(Items from a data source)
·····
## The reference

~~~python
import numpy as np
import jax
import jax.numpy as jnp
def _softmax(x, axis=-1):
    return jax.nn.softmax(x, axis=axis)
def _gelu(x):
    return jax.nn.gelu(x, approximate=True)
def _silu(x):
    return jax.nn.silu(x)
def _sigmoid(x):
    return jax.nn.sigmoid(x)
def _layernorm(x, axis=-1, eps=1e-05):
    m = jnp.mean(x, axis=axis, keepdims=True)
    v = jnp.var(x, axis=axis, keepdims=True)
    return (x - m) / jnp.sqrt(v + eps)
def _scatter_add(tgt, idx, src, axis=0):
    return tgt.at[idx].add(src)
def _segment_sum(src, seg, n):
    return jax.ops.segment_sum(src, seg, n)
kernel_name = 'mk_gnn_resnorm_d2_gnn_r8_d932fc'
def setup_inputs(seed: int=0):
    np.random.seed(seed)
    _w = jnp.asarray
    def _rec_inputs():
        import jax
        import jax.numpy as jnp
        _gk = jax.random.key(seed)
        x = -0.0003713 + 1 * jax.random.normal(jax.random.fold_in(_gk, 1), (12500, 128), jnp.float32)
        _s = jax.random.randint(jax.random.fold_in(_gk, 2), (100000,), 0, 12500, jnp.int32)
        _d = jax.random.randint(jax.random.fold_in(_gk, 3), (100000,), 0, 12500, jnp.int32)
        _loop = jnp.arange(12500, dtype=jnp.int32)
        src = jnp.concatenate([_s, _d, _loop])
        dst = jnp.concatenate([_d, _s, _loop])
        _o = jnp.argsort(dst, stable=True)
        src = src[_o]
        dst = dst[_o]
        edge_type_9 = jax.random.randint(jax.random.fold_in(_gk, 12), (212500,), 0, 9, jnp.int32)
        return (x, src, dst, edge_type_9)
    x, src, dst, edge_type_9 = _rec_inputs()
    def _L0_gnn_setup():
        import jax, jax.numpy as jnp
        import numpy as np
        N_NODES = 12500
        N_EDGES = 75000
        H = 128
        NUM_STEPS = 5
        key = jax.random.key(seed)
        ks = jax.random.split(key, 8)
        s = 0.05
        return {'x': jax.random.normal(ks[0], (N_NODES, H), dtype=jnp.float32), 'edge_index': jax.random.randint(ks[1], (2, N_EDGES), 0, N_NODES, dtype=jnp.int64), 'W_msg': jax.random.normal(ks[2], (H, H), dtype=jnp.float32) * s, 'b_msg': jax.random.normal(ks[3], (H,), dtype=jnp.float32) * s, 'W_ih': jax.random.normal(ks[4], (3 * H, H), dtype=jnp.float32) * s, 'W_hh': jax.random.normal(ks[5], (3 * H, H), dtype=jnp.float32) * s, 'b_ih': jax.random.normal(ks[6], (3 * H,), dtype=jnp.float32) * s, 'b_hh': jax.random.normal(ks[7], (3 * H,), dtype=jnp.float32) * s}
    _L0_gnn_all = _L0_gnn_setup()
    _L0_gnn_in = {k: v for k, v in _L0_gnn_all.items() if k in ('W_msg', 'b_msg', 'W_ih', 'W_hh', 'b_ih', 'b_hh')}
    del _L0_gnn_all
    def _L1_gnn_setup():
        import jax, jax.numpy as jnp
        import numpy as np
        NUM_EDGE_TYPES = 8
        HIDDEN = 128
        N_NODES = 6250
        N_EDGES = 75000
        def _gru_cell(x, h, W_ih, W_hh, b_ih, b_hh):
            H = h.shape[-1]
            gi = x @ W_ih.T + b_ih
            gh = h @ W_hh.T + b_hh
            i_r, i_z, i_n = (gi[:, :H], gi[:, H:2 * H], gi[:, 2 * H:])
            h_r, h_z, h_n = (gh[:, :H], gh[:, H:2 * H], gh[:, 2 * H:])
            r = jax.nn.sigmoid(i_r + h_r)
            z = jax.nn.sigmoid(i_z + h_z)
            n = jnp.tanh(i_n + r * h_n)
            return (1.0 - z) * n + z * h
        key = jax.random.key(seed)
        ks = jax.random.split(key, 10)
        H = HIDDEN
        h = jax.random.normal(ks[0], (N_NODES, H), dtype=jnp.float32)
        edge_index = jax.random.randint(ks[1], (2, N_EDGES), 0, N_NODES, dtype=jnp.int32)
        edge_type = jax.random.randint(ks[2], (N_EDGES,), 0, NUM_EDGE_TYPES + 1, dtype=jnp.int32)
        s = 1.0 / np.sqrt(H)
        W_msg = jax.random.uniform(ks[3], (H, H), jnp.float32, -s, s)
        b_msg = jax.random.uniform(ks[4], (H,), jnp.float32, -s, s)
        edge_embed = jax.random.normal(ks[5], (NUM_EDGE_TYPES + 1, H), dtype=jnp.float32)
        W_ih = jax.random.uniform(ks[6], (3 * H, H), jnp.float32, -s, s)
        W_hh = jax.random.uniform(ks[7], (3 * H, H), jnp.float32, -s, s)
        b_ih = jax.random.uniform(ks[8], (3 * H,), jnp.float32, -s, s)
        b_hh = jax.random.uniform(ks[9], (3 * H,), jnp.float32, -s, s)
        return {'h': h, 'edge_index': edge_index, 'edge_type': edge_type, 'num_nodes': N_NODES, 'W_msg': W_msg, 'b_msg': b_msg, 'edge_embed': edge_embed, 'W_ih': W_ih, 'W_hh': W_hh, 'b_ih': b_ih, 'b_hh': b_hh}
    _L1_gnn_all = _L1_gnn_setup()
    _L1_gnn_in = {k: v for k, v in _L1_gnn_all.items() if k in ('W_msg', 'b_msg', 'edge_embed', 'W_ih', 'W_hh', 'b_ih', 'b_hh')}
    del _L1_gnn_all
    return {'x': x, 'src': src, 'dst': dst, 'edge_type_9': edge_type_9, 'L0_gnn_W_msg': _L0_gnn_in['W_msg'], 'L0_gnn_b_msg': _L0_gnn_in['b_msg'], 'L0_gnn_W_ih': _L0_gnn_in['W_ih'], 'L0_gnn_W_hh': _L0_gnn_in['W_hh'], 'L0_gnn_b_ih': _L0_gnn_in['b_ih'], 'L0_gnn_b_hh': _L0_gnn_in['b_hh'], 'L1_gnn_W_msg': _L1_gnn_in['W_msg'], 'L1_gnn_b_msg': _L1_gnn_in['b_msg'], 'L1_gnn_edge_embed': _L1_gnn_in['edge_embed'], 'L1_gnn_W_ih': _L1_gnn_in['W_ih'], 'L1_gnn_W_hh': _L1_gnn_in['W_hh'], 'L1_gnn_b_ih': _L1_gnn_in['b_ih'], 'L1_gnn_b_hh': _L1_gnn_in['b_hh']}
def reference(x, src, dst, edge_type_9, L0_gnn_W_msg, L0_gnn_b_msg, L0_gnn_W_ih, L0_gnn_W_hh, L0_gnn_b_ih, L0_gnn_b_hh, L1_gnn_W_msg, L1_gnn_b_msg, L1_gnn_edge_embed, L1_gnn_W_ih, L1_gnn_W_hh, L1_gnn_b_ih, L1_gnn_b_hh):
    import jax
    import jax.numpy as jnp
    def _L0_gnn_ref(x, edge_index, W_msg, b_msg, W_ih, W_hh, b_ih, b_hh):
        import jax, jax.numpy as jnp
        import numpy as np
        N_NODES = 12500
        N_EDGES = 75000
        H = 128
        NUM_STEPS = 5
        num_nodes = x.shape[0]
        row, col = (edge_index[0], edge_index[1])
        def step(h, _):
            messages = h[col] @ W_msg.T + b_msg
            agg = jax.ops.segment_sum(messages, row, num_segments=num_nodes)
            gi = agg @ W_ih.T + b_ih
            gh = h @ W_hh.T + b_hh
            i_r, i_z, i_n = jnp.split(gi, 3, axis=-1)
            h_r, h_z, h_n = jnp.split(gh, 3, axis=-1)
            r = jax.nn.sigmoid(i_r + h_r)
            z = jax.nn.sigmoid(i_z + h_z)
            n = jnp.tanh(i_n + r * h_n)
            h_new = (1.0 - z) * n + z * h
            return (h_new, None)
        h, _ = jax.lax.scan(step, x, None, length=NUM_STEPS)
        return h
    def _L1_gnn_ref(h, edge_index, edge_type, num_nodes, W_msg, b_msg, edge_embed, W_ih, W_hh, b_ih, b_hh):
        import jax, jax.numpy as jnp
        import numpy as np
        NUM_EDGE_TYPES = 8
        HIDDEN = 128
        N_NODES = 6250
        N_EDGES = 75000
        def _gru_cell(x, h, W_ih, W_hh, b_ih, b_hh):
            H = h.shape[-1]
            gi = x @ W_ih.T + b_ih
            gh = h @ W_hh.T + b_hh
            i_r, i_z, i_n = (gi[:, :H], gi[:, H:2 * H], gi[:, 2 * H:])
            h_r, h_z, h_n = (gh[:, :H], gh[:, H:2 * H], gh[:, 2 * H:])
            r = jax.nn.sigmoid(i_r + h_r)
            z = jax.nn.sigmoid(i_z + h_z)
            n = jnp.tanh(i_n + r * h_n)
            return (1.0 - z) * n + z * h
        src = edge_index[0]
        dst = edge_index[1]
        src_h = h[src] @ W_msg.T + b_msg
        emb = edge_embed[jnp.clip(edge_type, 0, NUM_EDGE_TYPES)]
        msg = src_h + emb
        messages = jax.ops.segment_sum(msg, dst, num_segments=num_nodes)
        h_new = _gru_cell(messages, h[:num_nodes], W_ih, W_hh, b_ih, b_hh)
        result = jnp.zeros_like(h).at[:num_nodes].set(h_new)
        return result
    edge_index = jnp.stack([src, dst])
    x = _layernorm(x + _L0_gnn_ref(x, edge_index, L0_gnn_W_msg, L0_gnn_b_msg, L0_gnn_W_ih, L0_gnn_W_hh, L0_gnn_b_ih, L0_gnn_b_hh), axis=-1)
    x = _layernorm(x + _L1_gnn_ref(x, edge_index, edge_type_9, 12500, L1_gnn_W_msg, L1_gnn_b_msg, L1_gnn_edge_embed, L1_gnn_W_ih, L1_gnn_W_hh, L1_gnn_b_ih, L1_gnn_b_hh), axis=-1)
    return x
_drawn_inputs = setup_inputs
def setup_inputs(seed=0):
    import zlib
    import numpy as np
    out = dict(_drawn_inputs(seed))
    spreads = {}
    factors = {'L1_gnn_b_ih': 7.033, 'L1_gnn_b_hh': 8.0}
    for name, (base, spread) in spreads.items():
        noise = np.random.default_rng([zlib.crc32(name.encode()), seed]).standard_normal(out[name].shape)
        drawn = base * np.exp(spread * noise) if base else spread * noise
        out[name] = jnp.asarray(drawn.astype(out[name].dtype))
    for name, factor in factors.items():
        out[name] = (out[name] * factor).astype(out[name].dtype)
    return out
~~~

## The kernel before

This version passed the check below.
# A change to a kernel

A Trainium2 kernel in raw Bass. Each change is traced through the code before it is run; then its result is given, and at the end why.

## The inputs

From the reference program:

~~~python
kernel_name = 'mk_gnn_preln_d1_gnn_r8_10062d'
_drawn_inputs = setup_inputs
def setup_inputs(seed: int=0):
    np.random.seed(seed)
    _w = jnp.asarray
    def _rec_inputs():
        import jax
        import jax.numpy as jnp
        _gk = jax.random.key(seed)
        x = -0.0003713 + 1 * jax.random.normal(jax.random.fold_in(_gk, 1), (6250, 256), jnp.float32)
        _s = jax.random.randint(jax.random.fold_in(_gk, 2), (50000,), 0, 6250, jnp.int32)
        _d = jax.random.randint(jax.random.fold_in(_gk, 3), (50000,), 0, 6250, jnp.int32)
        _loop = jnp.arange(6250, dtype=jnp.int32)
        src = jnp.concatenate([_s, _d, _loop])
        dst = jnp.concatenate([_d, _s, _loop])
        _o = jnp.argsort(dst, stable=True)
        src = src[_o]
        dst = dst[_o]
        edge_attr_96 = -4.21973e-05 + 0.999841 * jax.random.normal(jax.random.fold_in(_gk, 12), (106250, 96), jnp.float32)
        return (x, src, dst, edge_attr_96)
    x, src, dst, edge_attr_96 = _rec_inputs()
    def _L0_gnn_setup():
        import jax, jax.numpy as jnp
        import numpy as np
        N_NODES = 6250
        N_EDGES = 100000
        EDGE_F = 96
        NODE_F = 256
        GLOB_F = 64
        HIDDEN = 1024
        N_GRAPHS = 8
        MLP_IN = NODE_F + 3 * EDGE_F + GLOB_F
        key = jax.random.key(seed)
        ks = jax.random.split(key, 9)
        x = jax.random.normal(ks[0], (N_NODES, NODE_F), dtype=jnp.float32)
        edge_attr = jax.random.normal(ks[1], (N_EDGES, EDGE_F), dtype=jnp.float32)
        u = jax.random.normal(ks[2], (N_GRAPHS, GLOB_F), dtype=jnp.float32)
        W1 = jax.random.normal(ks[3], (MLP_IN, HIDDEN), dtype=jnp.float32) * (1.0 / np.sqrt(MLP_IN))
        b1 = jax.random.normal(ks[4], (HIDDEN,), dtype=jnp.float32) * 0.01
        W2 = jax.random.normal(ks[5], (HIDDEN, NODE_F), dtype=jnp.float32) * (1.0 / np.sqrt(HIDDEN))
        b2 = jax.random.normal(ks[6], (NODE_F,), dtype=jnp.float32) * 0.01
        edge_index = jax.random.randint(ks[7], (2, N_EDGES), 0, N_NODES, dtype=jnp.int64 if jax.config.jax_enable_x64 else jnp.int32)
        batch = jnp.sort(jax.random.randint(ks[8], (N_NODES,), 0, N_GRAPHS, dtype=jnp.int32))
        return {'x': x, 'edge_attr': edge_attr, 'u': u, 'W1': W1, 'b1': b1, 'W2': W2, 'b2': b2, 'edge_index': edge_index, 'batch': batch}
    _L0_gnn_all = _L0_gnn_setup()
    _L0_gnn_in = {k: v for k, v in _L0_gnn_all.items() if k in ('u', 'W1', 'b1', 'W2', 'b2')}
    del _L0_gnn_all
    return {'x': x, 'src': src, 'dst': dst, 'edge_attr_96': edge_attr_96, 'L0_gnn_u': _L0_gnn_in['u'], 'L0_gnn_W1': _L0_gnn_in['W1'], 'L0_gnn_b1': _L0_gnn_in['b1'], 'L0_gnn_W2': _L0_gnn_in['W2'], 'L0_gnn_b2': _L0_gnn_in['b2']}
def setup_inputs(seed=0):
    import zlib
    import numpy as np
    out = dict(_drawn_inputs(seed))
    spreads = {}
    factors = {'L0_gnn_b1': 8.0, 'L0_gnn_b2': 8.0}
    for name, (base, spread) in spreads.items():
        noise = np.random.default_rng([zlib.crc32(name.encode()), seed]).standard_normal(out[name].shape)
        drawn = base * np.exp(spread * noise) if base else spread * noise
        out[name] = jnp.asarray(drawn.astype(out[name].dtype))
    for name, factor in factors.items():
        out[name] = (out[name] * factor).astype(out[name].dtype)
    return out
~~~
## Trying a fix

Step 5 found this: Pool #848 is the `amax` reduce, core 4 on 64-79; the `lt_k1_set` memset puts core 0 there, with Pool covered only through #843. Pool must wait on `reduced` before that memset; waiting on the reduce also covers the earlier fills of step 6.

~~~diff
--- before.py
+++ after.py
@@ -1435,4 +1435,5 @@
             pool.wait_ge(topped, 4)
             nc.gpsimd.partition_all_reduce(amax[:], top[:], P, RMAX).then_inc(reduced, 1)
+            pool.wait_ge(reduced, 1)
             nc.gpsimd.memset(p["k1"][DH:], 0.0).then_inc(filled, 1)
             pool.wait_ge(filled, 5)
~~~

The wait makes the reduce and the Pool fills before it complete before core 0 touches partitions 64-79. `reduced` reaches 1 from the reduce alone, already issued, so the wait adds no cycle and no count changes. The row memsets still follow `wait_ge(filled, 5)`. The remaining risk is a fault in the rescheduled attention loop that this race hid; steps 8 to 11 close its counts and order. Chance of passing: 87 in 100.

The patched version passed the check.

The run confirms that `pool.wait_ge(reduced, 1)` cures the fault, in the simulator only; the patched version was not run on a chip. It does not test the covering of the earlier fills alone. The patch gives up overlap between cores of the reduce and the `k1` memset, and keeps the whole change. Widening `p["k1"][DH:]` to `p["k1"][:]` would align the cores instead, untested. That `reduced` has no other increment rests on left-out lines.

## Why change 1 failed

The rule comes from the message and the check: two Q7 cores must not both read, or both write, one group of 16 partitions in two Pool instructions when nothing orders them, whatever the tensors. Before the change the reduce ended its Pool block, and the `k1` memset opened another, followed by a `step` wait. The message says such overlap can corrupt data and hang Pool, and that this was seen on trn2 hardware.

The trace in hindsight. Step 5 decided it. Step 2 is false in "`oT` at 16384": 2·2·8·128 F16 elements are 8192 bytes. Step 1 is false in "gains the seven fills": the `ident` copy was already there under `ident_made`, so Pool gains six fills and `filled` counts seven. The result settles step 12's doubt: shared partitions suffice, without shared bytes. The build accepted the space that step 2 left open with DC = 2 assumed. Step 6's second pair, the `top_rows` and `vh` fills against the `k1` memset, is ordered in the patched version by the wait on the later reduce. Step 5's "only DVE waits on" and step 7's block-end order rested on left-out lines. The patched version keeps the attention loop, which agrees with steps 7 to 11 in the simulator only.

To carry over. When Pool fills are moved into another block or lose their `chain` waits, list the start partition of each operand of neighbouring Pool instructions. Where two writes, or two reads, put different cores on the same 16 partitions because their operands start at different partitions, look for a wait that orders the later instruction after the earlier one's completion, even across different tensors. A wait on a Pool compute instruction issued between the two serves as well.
·····
#### Exercise details
In the data above, find the line that contains "2), (100000,), 0, 12500, jnp.int32)", then reproduce exactly every line from the first line through that line.

#### Worked solution
## The reference

~~~python
import numpy as np
import jax
import jax.numpy as jnp
def _softmax(x, axis=-1):
    return jax.nn.softmax(x, axis=axis)
def _gelu(x):
    return jax.nn.gelu(x, approximate=True)
def _silu(x):
    return jax.nn.silu(x)
def _sigmoid(x):
    return jax.nn.sigmoid(x)
def _layernorm(x, axis=-1, eps=1e-05):
    m = jnp.mean(x, axis=axis, keepdims=True)
    v = jnp.var(x, axis=axis, keepdims=True)
    return (x - m) / jnp.sqrt(v + eps)
def _scatter_add(tgt, idx, src, axis=0):
    return tgt.at[idx].add(src)
def _segment_sum(src, seg, n):
    return jax.ops.segment_sum(src, seg, n)
kernel_name = 'mk_gnn_resnorm_d2_gnn_r8_d932fc'
def setup_inputs(seed: int=0):
    np.random.seed(seed)
    _w = jnp.asarray
    def _rec_inputs():
        import jax
        import jax.numpy as jnp
        _gk = jax.random.key(seed)
        x = -0.0003713 + 1 * jax.random.normal(jax.random.fold_in(_gk, 1), (12500, 128), jnp.float32)
        _s = jax.random.randint(jax.random.fold_in(_gk, 2), (100000,), 0, 12500, jnp.int32)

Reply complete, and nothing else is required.